:: Exercise requirements ::
Each line of the listing where "wrong" appears should be reported.

= Beginning of Section =

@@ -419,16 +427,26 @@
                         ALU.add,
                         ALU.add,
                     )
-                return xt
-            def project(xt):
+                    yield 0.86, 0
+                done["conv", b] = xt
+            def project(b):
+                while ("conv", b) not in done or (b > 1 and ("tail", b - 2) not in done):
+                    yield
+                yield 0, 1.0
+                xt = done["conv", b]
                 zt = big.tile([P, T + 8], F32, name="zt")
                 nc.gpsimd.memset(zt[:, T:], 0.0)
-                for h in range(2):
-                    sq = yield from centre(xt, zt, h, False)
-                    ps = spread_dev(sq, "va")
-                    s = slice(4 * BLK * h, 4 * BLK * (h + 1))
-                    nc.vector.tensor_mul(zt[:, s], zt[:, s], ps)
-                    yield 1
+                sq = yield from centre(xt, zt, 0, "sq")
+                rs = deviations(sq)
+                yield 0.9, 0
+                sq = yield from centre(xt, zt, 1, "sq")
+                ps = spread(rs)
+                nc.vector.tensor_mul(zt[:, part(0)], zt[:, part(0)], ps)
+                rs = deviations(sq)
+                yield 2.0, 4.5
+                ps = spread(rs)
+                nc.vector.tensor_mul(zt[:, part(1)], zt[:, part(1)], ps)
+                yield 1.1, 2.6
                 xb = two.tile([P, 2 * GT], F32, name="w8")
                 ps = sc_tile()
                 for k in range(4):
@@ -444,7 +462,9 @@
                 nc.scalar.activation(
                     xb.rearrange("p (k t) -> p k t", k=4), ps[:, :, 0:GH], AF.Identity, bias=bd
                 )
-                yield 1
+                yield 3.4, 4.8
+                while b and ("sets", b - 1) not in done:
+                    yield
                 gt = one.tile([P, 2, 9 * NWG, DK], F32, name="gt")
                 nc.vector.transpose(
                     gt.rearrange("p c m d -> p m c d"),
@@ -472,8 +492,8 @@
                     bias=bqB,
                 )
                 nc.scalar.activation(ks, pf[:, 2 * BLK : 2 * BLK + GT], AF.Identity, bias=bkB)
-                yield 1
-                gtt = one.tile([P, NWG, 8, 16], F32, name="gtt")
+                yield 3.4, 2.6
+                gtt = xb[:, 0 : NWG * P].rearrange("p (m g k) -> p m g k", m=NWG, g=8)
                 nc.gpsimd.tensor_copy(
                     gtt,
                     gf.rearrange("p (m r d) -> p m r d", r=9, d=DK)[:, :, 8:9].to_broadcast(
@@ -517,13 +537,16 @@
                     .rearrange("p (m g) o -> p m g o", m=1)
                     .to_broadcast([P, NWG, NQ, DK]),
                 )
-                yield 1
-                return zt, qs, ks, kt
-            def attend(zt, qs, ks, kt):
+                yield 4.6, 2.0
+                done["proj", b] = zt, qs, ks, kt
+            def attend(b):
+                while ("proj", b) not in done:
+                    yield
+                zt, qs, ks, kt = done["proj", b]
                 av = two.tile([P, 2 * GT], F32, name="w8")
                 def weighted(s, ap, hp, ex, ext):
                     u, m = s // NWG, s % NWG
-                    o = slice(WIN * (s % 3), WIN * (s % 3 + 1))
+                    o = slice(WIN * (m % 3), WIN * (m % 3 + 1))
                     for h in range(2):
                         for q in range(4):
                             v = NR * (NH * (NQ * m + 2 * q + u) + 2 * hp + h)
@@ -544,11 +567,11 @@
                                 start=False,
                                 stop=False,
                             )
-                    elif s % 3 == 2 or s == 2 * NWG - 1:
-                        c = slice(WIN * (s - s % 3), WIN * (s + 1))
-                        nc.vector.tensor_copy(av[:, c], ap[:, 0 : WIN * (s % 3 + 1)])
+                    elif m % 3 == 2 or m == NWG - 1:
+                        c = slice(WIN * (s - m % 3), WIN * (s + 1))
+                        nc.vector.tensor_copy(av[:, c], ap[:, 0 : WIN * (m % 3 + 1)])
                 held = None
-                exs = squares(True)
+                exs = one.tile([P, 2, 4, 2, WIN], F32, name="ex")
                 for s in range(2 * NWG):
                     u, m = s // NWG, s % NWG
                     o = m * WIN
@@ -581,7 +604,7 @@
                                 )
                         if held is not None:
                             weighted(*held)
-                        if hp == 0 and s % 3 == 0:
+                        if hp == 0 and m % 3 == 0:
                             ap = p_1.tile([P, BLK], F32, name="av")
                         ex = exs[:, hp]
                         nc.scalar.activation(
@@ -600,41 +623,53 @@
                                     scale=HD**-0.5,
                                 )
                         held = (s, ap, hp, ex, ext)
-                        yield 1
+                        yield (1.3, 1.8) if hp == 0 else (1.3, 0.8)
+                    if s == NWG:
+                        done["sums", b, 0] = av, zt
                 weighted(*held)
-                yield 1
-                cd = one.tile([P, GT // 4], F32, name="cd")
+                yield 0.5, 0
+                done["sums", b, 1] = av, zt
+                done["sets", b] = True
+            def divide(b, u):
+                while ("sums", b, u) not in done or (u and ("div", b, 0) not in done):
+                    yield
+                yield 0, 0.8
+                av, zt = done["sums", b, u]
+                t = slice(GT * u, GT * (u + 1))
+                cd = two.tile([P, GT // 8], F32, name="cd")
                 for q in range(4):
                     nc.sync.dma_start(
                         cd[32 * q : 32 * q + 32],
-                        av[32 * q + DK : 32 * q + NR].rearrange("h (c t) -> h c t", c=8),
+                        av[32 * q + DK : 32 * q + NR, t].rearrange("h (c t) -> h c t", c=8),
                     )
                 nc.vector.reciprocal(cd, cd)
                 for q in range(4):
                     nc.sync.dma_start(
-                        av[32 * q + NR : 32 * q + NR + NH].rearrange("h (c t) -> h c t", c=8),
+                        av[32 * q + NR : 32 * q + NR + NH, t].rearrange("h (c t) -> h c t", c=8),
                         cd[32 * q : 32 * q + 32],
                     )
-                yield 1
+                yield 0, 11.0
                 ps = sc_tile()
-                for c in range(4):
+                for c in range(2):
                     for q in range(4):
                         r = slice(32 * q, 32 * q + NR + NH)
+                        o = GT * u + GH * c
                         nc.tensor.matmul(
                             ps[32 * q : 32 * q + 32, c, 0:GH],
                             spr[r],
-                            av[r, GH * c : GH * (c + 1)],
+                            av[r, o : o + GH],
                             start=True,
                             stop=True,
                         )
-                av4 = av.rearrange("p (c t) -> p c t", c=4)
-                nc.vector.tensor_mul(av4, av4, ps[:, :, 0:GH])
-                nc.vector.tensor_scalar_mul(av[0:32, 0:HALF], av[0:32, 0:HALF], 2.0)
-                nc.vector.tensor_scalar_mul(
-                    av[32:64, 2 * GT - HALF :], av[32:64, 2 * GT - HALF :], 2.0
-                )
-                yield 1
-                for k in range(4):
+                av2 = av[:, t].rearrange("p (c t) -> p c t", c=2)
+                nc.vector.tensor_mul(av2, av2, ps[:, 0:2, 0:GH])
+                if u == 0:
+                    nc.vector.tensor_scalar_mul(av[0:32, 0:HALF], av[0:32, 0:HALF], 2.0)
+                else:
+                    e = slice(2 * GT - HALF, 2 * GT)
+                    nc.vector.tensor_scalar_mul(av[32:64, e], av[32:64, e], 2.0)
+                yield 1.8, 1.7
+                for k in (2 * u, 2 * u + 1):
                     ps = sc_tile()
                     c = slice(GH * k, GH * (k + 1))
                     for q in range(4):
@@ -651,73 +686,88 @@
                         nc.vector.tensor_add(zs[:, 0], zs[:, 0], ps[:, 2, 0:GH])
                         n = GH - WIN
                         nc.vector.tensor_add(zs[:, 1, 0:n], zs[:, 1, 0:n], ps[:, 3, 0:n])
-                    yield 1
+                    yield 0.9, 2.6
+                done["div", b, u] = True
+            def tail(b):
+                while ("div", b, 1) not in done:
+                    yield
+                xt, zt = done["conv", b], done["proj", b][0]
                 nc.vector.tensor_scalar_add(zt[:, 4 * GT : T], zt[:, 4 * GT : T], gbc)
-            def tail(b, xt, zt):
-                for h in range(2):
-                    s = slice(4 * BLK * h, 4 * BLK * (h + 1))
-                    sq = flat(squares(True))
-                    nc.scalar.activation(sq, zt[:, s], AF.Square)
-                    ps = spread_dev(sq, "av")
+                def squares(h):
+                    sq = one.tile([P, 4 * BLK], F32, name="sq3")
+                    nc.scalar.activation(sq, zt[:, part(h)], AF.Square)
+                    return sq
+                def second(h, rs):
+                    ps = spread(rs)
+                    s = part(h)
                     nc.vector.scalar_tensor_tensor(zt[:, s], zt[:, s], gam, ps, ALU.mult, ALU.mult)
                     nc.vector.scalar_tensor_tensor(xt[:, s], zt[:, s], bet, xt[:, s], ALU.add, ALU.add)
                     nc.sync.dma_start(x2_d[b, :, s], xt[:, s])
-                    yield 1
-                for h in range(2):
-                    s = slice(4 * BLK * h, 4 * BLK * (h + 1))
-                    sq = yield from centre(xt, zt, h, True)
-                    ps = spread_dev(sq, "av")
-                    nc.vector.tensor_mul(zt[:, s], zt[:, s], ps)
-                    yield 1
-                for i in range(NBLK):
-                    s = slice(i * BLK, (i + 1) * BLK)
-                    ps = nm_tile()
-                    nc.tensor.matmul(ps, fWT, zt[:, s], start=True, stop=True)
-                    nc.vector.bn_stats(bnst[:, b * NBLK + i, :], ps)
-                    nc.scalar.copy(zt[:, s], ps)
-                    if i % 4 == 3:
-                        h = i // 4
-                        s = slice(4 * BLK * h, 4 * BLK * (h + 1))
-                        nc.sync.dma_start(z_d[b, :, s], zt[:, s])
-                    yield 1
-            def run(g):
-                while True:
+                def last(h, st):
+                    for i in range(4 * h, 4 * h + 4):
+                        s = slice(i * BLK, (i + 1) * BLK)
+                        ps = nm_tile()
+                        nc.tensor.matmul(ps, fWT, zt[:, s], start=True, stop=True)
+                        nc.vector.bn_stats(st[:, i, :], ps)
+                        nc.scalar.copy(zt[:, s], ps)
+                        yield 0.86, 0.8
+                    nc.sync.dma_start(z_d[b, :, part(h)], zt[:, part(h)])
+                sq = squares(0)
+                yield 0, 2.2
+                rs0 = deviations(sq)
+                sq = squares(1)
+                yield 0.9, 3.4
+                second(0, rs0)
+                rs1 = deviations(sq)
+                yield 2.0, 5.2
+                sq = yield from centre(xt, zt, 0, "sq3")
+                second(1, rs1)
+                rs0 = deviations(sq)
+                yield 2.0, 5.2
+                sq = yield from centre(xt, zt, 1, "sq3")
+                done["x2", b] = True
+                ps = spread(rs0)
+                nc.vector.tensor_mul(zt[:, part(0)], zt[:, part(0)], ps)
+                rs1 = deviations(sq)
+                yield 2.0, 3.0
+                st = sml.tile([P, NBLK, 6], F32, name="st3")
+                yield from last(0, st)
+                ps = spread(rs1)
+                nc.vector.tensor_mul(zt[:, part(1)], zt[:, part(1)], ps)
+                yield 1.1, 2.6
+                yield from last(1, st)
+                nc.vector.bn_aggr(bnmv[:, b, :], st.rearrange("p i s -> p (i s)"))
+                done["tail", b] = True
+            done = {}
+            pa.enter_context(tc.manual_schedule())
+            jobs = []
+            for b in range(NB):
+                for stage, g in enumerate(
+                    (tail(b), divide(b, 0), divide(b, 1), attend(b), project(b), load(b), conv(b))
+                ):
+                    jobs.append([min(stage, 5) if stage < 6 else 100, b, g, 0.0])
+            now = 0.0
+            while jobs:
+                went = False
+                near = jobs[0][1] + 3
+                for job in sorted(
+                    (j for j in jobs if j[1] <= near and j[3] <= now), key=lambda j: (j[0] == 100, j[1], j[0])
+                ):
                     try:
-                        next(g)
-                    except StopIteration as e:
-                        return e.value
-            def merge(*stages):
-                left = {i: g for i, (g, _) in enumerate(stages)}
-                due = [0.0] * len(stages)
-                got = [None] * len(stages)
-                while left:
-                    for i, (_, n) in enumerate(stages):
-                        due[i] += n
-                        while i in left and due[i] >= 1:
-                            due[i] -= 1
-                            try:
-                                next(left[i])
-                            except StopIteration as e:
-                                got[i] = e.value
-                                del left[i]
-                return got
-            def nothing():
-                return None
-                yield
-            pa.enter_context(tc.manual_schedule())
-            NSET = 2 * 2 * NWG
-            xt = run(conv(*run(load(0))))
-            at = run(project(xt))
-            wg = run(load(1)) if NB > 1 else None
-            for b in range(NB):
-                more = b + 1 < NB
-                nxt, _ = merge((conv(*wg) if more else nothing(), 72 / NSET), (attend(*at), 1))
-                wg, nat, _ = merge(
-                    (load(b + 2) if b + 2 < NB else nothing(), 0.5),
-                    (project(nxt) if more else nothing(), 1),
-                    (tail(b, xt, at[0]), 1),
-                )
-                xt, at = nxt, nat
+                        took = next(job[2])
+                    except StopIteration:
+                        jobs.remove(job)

= End of Section =
= Beginning of Section =

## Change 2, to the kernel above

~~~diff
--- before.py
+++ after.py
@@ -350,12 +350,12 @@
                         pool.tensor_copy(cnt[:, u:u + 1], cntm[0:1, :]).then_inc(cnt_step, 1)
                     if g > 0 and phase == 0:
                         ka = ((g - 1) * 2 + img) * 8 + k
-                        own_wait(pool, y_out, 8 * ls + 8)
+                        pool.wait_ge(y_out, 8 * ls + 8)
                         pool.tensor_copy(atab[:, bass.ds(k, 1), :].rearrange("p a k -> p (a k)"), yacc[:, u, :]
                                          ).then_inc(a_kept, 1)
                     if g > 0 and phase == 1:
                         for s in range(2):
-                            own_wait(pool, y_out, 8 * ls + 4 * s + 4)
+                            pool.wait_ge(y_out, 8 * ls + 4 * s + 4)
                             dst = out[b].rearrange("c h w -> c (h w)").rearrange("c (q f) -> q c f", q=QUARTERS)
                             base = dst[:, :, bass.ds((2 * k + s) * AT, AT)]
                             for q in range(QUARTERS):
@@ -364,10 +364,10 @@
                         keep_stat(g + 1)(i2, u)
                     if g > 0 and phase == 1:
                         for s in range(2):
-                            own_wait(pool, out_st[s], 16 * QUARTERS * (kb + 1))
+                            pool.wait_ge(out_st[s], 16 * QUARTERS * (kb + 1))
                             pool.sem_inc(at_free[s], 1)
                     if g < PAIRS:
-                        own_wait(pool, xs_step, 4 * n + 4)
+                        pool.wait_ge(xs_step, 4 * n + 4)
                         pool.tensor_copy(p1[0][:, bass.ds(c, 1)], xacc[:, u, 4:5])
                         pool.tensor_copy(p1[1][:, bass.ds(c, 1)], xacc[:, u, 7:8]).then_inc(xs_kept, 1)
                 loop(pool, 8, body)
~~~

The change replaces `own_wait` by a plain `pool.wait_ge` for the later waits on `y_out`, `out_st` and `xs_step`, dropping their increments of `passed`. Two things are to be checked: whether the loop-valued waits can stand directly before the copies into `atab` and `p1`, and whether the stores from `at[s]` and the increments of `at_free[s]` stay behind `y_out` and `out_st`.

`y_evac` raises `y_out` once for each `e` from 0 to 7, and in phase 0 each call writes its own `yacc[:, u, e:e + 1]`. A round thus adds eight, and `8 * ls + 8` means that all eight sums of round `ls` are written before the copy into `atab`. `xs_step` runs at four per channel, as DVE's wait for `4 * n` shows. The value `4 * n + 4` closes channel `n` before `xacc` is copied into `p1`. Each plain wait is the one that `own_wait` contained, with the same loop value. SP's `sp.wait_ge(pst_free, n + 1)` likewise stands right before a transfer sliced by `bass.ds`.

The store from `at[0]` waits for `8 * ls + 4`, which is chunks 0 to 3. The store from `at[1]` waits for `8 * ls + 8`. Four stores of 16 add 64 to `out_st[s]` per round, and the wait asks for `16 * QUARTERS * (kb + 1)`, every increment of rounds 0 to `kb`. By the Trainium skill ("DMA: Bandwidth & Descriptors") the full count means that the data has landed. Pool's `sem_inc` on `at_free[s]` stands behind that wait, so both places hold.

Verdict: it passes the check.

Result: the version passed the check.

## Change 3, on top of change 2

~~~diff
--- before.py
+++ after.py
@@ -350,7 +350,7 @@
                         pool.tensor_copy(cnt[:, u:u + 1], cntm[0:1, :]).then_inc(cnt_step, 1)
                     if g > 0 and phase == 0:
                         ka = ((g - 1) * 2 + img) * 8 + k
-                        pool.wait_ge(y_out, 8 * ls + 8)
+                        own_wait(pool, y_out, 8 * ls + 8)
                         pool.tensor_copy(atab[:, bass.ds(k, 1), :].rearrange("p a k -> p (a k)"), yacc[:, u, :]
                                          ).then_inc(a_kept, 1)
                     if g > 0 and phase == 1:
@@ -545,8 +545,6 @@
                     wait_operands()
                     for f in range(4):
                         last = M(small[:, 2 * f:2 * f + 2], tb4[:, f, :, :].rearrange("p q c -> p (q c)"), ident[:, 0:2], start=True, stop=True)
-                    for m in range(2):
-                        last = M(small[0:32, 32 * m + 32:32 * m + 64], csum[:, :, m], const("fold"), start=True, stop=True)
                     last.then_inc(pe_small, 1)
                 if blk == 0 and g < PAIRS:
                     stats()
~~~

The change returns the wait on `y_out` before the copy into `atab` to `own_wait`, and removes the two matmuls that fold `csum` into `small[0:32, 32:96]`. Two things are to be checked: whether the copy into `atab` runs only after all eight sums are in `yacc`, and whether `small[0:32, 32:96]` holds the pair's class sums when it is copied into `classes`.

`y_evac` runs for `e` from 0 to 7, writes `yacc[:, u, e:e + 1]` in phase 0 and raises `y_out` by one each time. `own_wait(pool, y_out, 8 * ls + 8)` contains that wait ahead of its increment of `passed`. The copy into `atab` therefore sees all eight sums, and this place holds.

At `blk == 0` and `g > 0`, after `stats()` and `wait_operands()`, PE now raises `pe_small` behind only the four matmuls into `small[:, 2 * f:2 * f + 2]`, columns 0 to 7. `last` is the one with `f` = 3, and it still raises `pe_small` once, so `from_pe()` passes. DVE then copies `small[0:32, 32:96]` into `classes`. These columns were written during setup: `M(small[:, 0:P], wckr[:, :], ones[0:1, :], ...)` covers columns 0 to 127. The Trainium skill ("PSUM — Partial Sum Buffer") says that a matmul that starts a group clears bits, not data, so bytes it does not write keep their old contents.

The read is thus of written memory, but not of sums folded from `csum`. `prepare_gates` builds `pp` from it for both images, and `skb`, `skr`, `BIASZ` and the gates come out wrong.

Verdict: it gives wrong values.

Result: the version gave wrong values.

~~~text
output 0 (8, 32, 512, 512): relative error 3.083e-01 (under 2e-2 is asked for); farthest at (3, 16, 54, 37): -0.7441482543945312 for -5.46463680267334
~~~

= End of Section =

:: Answer ::
The read is thus of written memory, but not of sums folded from `csum`. `prepare_gates` builds `pp` from it for both images, and `skb`, `skr`, `BIASZ` and the gates come out wrong.
Verdict: it gives wrong values.
Result: the version gave wrong values.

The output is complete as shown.